In 2022, Krol finished fourth in the PBA Regional Players Invitational, earning $5,000 and some confidence to attempt bowling full-time again in the 2023 PBA Tour season. His season highlights included a match play appearance at the PBA Wichita Classic, during which he rolled 31 consecutive strikes in qualifying. However, he again failed to make a championship round appearance and did not earn enough points to qualify for the priority field in 2024.

2024 found Krol again bowling in PTQ rounds, a seven-game qualifying round that non-priority players must bowl just for a chance to make the initial field. He finished 15th in the PBA Players Championship and just missed the championship round at the U.S. Open, finishing sixth. He finally broke through with his first championship round appearance in the PBA Delaware Classic, qualifying as the #2 seed for the March 3 telecast. He defeated 14-time PBA Tour titlist Bill O'Neill in the semifinal match, then defeated Finland’s Tomas Käyhkö in the final match to earn his first PBA Tour title. Having a PBA Tour title gave Krol priority entry for the remainder of the season, meaning he no longer had to bowl in PTQ rounds.

On the strength of his first title and other high finishes, Krol qualified as the #9 seed for the PBA Playoffs, a post-season event featuring the top 16 players in points over the 14-event regular season. He knocked off top seed E. J. Tackett in the quarterfinal round and again victimized Bill O'Neill (the #4 seed) in the semifinal round. He went on to face #10 seed and 11-time PBA Tour titlist Jesper Svensson in the race-to-two-points final match on May 19. After splitting two games with Svensson, Krol earned the win with a 48–40 triumph in the ninth/tenth frame roll-off. For his victory, he earned his second PBA Tour title, $75,000 and a custom WWE belt (awarded because Fox network carried both WWE wrestling and PBA bowling). He also locked up an exemption for the 2025 PBA Tour. For the 2024 season, Krol finished 9th overall in Tour points and cashed $128,200.

On March 22, 2025, Krol made his first appearance in the televised finals of a major event, qualifying fourth for the PBA World Championship. He was defeated in the opening match by fifth-seeded BJ Moore.

Krol qualified as the top seed at the 2026 PBA Indiana Classic, but lost his lone match in the March 22 televised championship to Marshall Kent. On a beat-up 39-foot oil pattern, Krol bowled 136 to Kent's 152 in the lowest-scoring televised final match in PBA history. He would rebound the very next week in the USBC Masters. From a field of 390 bowlers, he qualified as the #5 seed for the televised finals. He defeated Matt Sanders, Jesper Svensson and Eric Jones to advance to the championship match. Krol then defeated reigning PBA Player of the Year E. J. Tackett by a single pin, 196–195, for his third PBA Tour title and first major title. He finished seventh on the 2026 PBA Tour points list, and fifth in earnings with $145,100.

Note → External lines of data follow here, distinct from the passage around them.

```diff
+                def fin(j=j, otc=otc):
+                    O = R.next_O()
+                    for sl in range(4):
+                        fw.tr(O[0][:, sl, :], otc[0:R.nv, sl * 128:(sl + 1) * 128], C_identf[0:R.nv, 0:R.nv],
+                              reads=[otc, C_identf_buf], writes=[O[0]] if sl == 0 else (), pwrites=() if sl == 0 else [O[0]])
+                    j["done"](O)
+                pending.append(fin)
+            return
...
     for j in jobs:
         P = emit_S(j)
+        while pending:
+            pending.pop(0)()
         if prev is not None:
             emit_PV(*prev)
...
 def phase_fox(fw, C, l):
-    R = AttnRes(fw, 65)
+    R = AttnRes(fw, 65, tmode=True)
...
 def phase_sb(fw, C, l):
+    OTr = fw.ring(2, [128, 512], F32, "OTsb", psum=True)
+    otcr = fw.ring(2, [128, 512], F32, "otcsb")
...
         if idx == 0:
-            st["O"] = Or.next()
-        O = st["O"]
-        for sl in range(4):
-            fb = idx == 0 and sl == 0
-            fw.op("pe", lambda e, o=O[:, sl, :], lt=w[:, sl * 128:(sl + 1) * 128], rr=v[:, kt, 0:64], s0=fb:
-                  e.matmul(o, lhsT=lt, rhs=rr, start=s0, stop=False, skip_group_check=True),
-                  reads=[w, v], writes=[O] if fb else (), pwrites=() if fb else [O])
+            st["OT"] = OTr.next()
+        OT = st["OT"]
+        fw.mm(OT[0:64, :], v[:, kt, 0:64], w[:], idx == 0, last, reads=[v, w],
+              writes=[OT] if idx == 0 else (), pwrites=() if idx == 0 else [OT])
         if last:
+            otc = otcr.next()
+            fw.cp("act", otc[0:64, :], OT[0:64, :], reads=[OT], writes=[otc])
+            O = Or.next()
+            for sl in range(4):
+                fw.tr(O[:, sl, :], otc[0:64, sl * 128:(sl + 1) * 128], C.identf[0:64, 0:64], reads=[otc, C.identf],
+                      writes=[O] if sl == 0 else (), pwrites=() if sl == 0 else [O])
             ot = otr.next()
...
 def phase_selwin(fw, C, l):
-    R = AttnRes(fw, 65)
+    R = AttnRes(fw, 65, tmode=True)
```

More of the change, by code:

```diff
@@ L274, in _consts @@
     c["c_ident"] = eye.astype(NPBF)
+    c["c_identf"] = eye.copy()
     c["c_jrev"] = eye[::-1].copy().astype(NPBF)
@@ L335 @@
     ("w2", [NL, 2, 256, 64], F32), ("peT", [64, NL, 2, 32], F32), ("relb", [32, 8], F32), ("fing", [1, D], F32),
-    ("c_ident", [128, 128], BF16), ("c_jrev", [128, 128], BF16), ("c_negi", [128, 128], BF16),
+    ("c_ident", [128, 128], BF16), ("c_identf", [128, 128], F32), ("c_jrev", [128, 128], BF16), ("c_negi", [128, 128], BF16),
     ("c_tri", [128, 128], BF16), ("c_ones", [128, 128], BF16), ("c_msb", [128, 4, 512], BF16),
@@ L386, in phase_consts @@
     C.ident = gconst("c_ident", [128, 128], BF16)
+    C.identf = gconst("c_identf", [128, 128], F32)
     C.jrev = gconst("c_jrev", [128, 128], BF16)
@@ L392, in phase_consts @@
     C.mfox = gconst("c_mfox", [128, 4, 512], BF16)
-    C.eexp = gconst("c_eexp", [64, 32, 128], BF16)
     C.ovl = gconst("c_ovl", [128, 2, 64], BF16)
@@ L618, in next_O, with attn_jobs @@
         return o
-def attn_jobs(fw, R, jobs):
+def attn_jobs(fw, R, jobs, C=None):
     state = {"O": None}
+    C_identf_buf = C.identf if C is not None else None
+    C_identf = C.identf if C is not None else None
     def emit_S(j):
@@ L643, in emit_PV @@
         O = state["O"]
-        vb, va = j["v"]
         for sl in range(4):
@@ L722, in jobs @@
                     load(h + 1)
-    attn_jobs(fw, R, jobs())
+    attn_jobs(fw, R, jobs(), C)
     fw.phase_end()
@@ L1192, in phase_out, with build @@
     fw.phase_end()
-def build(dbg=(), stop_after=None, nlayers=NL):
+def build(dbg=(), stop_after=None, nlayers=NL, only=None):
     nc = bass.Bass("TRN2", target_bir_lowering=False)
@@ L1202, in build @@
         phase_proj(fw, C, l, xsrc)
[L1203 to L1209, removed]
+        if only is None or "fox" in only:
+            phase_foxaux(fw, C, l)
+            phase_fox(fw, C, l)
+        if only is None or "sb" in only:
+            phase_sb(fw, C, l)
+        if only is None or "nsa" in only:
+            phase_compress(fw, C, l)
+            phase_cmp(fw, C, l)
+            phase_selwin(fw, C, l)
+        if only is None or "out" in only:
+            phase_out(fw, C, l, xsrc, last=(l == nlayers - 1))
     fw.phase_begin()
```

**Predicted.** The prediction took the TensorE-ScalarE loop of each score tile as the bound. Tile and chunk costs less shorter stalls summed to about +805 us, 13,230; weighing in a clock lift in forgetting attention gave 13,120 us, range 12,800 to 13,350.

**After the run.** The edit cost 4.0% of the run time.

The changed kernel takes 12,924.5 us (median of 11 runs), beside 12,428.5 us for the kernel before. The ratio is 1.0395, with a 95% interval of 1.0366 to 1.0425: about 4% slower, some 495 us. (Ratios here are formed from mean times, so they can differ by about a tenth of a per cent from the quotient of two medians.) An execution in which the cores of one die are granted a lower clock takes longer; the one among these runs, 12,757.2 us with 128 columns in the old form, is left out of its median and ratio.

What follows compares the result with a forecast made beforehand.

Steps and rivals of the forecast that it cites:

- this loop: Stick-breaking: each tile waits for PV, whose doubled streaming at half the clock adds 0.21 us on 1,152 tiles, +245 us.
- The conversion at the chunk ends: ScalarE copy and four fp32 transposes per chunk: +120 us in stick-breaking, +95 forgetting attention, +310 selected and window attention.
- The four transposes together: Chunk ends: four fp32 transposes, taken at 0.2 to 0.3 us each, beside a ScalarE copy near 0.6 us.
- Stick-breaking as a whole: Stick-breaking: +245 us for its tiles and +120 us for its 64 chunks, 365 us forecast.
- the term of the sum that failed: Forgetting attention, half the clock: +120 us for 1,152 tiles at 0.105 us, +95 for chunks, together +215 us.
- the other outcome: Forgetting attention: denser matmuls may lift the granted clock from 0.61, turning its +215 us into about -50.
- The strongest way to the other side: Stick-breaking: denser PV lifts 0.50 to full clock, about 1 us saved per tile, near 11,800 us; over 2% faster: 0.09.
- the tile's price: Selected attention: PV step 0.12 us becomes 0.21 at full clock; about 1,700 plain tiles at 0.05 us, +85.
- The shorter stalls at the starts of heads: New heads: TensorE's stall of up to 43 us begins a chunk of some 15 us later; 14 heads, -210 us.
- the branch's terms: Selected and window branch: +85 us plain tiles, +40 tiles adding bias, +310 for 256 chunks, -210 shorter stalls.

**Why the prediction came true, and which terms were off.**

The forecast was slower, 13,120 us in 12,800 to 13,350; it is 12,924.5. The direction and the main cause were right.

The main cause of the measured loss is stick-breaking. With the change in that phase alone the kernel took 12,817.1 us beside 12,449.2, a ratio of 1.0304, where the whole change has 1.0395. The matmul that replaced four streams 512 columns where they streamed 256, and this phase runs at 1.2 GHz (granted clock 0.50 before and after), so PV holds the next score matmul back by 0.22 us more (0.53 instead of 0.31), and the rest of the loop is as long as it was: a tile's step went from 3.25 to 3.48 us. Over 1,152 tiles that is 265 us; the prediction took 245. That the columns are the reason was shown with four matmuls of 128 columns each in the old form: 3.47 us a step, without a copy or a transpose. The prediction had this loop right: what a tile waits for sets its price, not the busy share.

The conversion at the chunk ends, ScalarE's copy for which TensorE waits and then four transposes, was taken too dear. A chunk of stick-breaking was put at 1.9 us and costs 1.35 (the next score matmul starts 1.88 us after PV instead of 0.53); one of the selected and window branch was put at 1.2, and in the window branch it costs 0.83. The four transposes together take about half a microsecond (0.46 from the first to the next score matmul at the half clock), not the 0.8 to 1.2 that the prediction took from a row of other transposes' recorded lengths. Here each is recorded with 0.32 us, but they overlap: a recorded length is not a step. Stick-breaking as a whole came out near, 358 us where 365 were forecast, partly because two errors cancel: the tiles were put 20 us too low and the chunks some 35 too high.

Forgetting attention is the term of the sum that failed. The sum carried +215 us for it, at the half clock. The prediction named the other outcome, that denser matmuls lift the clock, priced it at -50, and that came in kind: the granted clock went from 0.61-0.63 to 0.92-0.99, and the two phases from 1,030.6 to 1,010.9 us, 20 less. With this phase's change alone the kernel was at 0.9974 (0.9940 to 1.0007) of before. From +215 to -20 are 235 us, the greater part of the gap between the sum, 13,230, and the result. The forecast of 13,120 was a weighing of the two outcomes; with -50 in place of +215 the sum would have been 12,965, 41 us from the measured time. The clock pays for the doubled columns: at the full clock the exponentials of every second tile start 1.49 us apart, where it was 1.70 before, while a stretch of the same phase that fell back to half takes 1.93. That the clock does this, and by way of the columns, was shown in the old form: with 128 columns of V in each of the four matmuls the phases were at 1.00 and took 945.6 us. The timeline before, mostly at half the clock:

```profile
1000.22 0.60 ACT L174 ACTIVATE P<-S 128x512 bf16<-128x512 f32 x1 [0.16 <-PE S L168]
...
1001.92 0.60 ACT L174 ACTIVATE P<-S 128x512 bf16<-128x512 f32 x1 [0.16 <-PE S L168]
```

On September 7, 2026, Krol won the Samho Korea Cup International Open, a non-PBA event held in Yongin, South Korea. The tournament had 400 bowler entries from 17 countries. In the final match, Krol defeated Mexico's Arturo Quintero, 237–197, to earn the first-place prize of 60 million Won (approximately $44,500 USD).

Krol has also won three PBA Regional Tour titles. On the way to one of these titles in September 2023, he averaged 259 over 16 games and rolled four perfect 300 games during the event.

===PBA Tour titles===
Major championships are in bold text.
1. 2024: PBA Delaware Classic (Middletown, Delaware)
2. 2024: PBA Playoffs (Arlington, Washington & Kissimmee, Florida)
3. 2026: USBC Masters (Allen Park, Michigan)

===Other professional titles===
1. 2026: Samho Korea Cup International Open (Yongin, South Korea)

==Personal==
Krol says he got the nickname "Boog" from his mother, who "called me a cute little booger." He is friends with Springfield, Missouri native and PBA Tour titlist Keven Williams, with whom he has also roomed on tour. He married Hazel Plaster-Krol in 2023.